What this task involves
Within the material below, how many lines carry the word "kernel"? Only that number is wanted.

Records provided
BEGIN

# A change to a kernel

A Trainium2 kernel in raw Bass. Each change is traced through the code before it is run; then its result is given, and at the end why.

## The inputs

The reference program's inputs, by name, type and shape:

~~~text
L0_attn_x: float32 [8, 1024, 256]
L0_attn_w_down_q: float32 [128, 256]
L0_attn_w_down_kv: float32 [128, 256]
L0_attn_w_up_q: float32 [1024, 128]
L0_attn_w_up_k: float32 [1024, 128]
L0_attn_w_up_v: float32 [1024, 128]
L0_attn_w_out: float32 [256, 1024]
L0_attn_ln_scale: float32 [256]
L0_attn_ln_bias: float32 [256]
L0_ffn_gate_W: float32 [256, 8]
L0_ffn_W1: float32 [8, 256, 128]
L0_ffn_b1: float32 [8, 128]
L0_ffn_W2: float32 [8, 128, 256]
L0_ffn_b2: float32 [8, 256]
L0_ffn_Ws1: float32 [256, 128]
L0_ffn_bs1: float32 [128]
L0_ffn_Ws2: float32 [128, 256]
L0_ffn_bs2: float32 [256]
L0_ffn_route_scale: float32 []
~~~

END

Answer box
2